# WHAT TO WORK ON
Nothing below is to be printed except the lines between the line holding "u = j % SLOTS" and the line holding "- RING + 1)", inclusive, each exactly as it appears.

# PROVIDED MATERIAL
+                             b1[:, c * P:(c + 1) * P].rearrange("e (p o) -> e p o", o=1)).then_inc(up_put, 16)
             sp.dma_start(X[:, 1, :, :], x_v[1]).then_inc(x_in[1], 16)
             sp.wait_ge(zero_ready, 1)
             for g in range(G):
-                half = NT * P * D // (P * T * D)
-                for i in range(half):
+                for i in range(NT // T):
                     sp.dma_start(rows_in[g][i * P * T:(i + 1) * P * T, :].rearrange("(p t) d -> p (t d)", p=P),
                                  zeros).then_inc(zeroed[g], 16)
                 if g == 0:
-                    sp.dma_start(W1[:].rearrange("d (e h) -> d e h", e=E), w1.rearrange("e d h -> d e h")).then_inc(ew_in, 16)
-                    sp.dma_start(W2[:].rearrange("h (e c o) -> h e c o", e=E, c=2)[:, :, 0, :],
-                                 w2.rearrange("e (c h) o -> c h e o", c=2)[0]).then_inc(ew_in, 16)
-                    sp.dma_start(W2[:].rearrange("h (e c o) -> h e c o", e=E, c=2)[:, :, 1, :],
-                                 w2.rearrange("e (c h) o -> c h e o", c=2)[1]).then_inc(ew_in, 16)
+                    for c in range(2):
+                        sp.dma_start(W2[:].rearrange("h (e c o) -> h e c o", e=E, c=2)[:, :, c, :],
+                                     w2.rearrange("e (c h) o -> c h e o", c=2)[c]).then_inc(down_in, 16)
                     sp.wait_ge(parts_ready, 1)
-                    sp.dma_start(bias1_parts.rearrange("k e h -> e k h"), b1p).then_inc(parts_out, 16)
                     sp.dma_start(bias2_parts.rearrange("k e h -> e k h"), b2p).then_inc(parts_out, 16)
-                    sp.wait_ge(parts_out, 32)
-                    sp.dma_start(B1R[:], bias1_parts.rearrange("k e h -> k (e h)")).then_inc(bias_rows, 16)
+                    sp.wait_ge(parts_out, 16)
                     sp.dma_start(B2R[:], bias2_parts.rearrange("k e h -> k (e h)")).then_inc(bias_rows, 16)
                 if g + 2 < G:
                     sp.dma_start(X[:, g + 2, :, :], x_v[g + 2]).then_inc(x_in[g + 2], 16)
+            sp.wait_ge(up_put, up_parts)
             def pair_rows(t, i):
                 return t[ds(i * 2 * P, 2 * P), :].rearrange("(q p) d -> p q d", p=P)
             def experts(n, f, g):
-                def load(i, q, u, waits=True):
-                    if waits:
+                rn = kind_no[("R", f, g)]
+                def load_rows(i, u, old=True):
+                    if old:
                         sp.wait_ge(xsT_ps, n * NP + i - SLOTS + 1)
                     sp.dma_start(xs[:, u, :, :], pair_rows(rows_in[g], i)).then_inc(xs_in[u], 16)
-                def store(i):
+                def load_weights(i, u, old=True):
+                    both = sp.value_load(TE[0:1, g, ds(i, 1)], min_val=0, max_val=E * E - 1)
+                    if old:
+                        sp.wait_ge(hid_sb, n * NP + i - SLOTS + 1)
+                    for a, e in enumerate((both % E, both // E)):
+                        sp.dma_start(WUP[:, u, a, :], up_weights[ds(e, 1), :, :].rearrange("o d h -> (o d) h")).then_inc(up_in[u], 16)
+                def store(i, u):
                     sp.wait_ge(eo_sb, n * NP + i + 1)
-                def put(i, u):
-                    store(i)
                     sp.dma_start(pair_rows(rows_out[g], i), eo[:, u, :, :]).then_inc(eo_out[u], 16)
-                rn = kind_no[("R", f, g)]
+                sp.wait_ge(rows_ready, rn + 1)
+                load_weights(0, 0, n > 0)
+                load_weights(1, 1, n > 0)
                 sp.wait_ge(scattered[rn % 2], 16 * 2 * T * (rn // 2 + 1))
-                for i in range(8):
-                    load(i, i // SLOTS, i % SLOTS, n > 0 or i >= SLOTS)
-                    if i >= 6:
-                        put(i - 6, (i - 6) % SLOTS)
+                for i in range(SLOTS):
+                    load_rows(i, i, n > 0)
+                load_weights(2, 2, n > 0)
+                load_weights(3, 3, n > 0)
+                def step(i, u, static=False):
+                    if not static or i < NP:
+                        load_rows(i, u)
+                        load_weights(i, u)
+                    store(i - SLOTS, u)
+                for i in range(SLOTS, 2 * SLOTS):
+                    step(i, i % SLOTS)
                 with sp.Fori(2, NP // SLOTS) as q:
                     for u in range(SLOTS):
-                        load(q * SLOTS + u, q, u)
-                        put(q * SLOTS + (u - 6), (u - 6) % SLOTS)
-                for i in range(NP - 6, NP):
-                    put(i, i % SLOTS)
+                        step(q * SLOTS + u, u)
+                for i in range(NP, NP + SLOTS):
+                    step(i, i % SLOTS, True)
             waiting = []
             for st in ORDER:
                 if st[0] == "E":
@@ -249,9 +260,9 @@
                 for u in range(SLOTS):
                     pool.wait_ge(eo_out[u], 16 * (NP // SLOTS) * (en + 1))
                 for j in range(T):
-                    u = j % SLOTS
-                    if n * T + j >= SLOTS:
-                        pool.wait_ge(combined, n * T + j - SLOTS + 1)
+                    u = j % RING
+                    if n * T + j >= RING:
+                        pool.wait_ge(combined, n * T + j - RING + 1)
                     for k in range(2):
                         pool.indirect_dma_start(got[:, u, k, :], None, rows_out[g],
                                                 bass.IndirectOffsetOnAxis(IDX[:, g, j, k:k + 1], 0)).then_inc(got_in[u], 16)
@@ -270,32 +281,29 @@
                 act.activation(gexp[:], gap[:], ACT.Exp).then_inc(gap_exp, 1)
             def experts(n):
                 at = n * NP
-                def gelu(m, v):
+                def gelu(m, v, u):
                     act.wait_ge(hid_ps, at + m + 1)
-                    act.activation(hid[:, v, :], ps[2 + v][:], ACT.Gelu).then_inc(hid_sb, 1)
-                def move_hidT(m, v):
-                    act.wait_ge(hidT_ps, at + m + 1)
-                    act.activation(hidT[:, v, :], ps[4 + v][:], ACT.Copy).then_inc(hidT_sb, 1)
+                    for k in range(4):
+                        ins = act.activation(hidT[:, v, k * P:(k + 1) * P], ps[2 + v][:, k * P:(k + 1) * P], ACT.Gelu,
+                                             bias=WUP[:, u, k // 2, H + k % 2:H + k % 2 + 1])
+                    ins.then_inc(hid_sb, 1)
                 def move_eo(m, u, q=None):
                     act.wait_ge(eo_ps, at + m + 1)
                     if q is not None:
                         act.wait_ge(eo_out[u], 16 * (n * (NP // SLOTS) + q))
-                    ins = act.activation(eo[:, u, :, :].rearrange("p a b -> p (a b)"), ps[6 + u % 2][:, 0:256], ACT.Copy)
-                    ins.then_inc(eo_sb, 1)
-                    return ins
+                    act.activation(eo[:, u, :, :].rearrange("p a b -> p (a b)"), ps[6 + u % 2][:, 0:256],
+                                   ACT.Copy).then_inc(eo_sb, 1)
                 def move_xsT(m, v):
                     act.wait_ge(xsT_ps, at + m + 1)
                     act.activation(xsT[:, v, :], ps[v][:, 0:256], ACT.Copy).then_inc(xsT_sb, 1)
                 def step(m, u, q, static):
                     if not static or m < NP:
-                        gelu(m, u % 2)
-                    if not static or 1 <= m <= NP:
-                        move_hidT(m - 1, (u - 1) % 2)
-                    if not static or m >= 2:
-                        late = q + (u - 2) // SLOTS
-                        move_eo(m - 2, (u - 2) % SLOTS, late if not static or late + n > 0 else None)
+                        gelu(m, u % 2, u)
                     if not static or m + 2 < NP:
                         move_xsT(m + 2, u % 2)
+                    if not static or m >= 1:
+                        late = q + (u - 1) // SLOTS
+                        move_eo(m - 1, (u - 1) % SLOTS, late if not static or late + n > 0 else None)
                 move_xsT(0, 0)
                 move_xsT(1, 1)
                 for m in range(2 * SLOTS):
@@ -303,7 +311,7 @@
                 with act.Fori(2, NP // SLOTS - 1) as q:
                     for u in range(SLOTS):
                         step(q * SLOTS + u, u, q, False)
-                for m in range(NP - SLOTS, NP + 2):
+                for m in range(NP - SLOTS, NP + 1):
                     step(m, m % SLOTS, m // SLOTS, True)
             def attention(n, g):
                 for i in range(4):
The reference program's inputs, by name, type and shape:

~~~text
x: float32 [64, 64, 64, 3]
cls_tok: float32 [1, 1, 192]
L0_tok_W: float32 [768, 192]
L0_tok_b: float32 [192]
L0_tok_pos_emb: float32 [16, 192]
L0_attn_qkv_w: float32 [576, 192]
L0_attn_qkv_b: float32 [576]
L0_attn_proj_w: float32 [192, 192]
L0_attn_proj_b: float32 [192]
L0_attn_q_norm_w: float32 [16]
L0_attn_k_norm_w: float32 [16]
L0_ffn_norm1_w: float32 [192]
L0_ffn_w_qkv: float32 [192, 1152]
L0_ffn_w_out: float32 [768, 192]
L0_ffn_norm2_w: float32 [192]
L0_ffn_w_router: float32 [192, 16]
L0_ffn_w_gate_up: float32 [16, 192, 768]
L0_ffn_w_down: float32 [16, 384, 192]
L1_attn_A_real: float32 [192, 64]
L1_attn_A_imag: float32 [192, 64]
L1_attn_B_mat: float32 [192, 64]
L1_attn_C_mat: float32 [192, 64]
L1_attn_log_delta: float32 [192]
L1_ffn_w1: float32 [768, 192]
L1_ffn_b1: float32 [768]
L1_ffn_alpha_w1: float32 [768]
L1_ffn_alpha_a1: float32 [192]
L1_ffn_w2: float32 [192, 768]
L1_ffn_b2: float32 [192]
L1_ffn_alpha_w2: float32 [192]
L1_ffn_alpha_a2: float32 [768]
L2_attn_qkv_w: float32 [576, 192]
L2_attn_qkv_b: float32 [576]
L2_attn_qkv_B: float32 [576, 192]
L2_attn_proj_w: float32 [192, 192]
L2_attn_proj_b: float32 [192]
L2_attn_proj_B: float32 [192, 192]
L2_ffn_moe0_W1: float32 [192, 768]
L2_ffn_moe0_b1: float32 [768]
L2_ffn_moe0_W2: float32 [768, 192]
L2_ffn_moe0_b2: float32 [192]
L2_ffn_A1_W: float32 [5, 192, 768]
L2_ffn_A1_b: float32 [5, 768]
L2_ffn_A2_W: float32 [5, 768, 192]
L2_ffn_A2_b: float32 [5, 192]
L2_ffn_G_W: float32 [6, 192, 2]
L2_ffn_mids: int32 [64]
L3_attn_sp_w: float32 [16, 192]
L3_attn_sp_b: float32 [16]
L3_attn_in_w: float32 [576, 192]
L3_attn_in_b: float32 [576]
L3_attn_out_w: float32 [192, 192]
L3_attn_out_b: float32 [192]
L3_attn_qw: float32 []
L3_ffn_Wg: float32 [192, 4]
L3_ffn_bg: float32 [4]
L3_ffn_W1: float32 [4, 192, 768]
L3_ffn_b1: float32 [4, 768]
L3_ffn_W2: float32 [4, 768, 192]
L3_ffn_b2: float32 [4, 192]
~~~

# RESULT OF THE TASK
-                    u = j % SLOTS
-                    if n * T + j >= SLOTS:
-                        pool.wait_ge(combined, n * T + j - SLOTS + 1)
+                    u = j % RING
+                    if n * T + j >= RING:
+                        pool.wait_ge(combined, n * T + j - RING + 1)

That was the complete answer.